# [Work instructions]
Go over these records and count the lines with the string "profiler" in them; the count is all that should be returned.

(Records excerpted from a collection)
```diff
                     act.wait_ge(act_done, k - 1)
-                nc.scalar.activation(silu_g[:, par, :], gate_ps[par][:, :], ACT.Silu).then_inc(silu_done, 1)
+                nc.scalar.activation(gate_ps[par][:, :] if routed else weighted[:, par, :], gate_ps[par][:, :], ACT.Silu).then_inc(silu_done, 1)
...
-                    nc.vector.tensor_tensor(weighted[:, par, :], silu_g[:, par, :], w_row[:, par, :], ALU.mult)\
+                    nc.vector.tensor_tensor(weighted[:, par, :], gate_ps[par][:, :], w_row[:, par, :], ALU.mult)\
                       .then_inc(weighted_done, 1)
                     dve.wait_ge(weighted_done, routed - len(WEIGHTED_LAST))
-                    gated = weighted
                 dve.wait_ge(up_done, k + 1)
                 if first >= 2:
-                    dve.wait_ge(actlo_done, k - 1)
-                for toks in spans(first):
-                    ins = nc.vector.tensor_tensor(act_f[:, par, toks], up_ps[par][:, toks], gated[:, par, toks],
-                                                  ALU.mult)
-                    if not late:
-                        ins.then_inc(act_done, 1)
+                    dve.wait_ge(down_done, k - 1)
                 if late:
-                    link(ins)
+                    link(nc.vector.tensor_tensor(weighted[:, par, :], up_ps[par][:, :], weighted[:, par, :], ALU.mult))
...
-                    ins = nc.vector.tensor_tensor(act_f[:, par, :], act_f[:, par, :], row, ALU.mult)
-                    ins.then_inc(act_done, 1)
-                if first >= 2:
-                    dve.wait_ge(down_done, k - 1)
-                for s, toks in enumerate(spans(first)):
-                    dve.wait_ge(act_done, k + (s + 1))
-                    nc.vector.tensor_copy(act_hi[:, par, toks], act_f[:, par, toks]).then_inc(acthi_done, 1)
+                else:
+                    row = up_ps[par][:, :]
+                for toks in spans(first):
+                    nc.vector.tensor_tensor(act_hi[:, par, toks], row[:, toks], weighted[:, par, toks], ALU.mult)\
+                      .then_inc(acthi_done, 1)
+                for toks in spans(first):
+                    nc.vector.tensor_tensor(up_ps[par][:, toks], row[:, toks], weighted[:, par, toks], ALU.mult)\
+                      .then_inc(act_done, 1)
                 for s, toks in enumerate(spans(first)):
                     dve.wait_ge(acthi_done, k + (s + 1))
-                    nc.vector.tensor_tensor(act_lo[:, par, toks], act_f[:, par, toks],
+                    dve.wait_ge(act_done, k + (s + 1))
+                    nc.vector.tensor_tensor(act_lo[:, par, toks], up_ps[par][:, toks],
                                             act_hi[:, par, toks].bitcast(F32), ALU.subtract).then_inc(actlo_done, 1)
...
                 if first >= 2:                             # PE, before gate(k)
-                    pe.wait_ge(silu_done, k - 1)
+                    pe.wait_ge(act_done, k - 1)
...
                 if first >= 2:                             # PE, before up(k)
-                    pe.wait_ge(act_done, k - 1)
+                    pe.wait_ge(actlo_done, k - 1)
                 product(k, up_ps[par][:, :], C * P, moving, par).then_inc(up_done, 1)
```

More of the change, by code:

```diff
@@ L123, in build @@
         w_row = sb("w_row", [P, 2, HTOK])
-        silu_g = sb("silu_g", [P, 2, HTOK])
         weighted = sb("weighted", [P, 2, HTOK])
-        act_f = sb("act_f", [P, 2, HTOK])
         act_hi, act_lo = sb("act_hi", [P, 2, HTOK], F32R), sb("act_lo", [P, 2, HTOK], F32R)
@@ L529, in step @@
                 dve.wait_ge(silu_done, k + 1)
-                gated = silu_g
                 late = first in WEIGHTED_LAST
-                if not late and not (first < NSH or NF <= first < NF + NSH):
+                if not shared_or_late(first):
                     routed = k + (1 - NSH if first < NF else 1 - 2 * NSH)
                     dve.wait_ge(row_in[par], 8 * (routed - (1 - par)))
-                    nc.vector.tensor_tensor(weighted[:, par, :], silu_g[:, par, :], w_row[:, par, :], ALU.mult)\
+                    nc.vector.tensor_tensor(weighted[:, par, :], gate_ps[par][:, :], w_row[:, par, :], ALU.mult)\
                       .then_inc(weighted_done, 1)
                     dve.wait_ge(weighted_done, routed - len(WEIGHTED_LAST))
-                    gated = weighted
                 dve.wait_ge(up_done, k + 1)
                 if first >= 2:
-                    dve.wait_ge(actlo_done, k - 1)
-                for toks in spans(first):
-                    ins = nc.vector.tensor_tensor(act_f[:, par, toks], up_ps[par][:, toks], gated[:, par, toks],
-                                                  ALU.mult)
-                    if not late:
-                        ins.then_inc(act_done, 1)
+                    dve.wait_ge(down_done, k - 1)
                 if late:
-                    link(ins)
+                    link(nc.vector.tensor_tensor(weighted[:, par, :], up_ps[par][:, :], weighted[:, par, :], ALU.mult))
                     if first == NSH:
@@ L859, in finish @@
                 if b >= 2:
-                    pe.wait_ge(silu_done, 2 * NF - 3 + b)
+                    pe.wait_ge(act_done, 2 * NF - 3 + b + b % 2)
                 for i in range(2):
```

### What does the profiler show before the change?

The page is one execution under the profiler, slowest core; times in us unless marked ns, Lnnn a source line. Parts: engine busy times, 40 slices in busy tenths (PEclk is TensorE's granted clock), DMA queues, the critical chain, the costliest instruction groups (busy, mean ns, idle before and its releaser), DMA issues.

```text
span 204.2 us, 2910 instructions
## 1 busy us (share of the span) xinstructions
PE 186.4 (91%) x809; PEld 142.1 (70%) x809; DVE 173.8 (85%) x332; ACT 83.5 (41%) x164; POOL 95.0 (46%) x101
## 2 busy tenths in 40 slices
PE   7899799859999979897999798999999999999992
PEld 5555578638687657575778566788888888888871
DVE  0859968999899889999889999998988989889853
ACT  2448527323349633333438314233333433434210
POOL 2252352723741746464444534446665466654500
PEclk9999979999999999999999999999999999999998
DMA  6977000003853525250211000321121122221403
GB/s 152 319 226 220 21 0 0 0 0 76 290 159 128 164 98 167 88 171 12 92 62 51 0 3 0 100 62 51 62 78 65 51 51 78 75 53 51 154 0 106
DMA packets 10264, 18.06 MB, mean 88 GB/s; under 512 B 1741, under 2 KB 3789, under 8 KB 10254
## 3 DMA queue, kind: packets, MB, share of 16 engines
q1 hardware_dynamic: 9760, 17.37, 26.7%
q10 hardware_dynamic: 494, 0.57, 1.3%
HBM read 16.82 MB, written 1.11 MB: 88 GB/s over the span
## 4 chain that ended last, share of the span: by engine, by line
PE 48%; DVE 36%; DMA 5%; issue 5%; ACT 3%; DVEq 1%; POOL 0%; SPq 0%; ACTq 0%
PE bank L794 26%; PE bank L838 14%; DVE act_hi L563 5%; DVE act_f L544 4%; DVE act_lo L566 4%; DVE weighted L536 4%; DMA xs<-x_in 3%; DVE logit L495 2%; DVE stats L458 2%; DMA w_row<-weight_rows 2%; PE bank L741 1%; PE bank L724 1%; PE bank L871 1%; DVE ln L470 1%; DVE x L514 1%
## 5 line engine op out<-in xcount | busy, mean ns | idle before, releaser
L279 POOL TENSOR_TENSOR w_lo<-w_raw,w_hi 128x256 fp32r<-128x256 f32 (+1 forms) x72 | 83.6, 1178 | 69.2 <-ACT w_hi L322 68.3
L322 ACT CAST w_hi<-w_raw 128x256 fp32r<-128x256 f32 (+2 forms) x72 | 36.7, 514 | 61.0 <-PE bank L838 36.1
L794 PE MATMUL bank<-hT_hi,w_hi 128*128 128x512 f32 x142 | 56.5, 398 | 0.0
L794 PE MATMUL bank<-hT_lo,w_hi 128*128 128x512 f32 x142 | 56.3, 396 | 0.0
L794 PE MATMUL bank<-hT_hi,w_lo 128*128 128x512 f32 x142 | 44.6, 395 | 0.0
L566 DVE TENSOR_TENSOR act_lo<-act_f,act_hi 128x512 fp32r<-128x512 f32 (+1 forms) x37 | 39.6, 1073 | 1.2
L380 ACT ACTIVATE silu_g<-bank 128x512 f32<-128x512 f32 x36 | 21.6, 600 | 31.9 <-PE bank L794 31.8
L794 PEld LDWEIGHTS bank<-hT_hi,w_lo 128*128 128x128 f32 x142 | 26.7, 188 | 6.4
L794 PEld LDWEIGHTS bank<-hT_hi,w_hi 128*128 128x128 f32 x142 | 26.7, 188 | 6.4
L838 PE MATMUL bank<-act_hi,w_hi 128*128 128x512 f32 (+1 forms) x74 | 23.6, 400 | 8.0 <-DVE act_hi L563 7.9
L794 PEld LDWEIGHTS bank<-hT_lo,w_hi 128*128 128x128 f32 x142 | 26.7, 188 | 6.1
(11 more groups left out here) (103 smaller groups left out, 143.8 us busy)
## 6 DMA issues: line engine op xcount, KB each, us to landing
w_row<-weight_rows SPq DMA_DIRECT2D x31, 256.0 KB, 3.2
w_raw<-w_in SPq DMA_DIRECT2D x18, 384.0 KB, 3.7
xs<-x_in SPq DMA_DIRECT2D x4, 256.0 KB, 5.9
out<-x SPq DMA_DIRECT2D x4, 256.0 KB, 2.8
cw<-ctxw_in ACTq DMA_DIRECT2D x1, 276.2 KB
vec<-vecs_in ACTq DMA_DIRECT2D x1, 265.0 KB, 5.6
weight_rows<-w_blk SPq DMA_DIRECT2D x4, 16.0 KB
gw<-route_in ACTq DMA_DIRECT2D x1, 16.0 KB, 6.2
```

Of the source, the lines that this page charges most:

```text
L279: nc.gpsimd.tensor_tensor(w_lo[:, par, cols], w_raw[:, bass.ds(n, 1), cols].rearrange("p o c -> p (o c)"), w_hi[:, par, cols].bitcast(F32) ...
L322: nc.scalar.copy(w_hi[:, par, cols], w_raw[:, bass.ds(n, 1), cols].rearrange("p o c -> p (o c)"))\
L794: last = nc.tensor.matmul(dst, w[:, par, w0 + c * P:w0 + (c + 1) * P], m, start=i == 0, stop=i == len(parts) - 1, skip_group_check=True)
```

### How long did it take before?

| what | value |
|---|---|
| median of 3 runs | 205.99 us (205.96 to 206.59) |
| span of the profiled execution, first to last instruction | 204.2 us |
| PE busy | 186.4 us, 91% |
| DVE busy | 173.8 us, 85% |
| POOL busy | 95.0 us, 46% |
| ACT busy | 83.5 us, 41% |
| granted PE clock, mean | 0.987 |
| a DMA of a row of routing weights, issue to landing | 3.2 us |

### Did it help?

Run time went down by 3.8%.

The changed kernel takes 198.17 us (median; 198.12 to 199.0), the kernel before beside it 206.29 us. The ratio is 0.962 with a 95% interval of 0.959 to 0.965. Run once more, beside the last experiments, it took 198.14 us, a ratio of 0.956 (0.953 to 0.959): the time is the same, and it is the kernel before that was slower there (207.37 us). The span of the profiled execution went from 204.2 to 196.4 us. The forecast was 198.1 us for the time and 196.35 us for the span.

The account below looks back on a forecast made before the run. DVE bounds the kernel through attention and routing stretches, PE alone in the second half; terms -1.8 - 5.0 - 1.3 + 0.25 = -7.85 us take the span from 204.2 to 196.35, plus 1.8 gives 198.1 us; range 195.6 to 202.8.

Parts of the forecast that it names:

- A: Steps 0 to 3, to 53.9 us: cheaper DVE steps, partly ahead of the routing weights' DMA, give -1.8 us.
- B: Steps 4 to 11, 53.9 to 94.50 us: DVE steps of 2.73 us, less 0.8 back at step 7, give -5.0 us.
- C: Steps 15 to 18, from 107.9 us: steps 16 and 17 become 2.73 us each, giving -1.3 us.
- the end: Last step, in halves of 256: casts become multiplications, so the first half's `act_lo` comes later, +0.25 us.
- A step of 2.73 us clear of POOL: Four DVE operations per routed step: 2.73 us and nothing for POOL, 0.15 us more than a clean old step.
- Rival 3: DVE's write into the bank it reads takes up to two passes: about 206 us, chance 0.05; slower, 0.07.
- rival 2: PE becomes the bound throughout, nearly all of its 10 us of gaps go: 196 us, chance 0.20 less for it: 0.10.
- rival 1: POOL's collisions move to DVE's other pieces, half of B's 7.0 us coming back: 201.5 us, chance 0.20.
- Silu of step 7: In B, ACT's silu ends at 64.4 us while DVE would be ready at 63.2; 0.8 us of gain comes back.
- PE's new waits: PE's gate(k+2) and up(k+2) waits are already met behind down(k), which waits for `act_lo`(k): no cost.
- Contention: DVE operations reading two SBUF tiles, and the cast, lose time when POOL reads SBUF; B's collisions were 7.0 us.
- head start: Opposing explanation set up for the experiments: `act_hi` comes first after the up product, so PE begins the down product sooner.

# [Task answer]
2